Red yeast rice has been used commercially to produce many valuable secondary metabolites (an intermediate or end-product of metabolism). One of these metabolite is monacolin K. Monacolin K is the same substance that is synthetically produced , and FDA approved as lovastatin, the active ingredient in the statin drug Mevacor®

However, some Monascus strains ( MP) could also produce **a toxic secondary metabolite ** ( mycotoxin) called citrinin. See ScienceDirect:

(https://www.sciencedirect.com/topics/agricultural-and-biological-sciences/citrinin

Citrinin is highly toxic to the kidneys. It is classified as a nephrotoxin, with the kidney being its primary target organ.

Exposure to citrinin can lead to significant kidney damage, including necrosis of the distal tubule epithelium, degeneration of renal tubules, and impaired kidney function.

See National Library of Medicine

https://pmc.ncbi.nlm.nih.gov/articles/PMC7822436/

Particularly refer to Table 1 of this article which presents the worldwide incidence and occurrence of citrinin in different foods and supplements.

Citrinin’s toxicity extends beyond the kidneys, with documented effects on the liver, reproductive system, and bone marrow, and it has been associated with embryotoxic, fetotoxic, teratogenic, and carcinogenic outcomes in animal studies.

In a 2021 analysis of 37 red yeast rice products, ONLY ONE had citrinin levels below the maximum level currently set by the European Union. Also, four products that were contaminated with citrinin were labeled as “citrinin-free.”

See -NIH- National Center for Complimentary and Integrative Health:

https://www.nccih.nih.gov/health/red-yeast-rice

Sophos is correct and I hasten to add:

Cholesterol is not the cause of any pathophysiology in the human body. It is essential in cell walls, in nervous function, especially brain function, and performs a myriad of other functions in the human body. One’s levels are primarily determined by one’s genetics. There is no need to worry over a fatty alcohol level in the blood which is key to human survival.

Please do not poison yourself with a plant (rice) fermented or not just to please somebody else.

You are misinformed in fearing cholesterol.

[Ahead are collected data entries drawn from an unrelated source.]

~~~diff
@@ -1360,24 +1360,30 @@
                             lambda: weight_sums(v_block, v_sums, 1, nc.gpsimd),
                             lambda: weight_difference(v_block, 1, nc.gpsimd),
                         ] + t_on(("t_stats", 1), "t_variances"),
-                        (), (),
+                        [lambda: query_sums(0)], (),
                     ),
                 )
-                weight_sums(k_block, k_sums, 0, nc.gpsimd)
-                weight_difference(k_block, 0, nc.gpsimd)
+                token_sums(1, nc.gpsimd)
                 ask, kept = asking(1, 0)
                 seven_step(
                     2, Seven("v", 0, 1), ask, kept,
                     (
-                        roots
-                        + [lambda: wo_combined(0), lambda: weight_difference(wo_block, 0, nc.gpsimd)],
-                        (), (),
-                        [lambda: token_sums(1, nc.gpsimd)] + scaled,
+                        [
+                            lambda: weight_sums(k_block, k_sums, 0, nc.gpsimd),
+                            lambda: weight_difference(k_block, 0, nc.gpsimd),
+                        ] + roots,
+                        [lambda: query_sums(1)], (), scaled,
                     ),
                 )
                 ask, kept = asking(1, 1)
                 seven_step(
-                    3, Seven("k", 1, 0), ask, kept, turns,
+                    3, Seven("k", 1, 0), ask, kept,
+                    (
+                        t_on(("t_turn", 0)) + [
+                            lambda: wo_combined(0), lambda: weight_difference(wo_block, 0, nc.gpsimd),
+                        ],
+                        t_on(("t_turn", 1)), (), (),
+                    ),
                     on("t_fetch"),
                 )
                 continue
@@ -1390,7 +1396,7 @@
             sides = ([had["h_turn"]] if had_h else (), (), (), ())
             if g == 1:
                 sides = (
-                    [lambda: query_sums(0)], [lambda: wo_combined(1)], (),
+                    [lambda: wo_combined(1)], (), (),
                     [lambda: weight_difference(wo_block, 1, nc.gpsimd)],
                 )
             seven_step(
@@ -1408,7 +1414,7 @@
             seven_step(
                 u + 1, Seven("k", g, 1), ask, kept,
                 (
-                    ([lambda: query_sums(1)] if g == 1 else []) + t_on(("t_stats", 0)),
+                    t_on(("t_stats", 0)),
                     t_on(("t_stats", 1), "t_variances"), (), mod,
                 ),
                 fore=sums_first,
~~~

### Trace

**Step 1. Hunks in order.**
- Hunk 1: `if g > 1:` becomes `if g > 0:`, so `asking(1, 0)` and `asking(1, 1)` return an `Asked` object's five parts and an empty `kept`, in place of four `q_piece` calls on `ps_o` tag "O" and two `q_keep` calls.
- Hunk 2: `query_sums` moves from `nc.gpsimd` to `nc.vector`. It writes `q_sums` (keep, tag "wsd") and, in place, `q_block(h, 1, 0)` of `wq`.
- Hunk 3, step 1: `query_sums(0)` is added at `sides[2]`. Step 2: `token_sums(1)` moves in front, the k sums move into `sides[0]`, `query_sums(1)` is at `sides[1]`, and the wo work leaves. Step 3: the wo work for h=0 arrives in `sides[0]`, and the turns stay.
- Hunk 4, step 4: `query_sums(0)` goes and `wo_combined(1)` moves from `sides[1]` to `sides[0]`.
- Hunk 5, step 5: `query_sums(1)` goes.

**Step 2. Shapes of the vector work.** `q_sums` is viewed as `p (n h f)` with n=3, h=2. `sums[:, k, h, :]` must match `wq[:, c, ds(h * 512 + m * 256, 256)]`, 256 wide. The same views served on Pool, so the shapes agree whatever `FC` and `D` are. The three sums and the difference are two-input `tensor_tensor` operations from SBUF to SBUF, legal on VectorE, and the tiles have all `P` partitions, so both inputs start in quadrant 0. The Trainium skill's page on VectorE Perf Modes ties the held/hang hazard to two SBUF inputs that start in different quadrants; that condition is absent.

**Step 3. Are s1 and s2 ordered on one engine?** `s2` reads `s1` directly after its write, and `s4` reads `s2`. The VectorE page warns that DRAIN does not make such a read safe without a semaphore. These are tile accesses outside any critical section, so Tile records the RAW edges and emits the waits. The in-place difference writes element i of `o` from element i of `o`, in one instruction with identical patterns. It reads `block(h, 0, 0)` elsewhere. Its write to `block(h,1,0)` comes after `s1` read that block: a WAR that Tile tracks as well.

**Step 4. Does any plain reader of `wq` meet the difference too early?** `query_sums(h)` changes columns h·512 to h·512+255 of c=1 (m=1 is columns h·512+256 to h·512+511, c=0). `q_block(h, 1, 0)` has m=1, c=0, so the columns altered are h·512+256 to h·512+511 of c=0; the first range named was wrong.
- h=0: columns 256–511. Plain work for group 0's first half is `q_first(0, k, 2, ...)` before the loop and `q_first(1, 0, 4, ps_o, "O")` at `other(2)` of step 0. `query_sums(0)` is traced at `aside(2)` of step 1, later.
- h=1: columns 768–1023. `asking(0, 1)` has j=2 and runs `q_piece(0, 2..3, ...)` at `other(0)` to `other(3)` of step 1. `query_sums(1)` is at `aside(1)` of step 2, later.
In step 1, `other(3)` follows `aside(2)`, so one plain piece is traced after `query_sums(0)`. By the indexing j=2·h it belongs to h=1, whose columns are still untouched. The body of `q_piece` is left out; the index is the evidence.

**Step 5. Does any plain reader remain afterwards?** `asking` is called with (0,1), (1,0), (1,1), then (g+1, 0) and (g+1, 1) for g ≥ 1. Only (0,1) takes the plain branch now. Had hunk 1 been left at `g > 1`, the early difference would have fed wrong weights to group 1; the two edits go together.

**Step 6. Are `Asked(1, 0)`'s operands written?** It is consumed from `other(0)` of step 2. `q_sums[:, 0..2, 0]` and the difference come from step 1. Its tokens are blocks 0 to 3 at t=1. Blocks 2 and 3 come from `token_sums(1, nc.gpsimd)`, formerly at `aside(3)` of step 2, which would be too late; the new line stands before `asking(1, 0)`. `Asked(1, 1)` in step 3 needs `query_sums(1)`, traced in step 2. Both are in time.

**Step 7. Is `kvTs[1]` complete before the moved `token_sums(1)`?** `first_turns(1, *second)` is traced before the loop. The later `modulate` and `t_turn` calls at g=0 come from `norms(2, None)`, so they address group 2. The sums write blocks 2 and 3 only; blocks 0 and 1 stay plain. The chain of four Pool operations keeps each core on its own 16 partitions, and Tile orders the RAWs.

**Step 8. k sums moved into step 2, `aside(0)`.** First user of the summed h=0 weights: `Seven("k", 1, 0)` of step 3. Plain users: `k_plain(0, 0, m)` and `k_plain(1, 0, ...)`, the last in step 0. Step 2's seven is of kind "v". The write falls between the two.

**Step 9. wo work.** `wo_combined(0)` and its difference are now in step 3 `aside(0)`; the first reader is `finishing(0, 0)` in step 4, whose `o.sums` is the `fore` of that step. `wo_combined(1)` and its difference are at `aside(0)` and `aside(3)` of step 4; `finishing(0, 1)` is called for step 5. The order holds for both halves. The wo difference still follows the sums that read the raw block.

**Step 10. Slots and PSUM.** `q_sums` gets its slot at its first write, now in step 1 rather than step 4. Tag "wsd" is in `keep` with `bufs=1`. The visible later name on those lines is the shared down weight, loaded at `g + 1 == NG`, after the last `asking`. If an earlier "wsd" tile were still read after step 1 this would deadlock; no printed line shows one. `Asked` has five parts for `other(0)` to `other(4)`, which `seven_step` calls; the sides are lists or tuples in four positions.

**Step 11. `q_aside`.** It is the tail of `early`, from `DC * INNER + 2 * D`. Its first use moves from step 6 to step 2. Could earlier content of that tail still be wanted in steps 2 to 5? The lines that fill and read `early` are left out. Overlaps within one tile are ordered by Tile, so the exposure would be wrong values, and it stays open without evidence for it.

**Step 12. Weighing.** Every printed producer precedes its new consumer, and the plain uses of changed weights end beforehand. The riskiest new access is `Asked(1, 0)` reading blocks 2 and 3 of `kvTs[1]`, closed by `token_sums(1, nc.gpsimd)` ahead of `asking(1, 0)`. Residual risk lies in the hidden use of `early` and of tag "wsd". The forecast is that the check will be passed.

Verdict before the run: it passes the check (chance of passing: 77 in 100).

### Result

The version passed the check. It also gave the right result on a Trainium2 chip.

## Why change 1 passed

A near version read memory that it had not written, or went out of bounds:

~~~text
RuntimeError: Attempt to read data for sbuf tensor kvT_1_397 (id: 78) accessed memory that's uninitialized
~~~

Animal protein and animal fats are essential nutrients; carbs in any form (i.e. rice) are not essential and humans need cholesterol.

I agree with you. In the past I took RYR to shut my MD up about cholesterol. More recently, I took it to help starve cancer (having read that it thrives on glucose and cholesterol). Having read all the bad things statins are accused of, I thought it might be a safer alternative. Otherwise I would not touch the stuff. Thanks for the information!

:+1: “I don’t need to do anything, but eat well.”

Simple, powerful, and so often dismissed.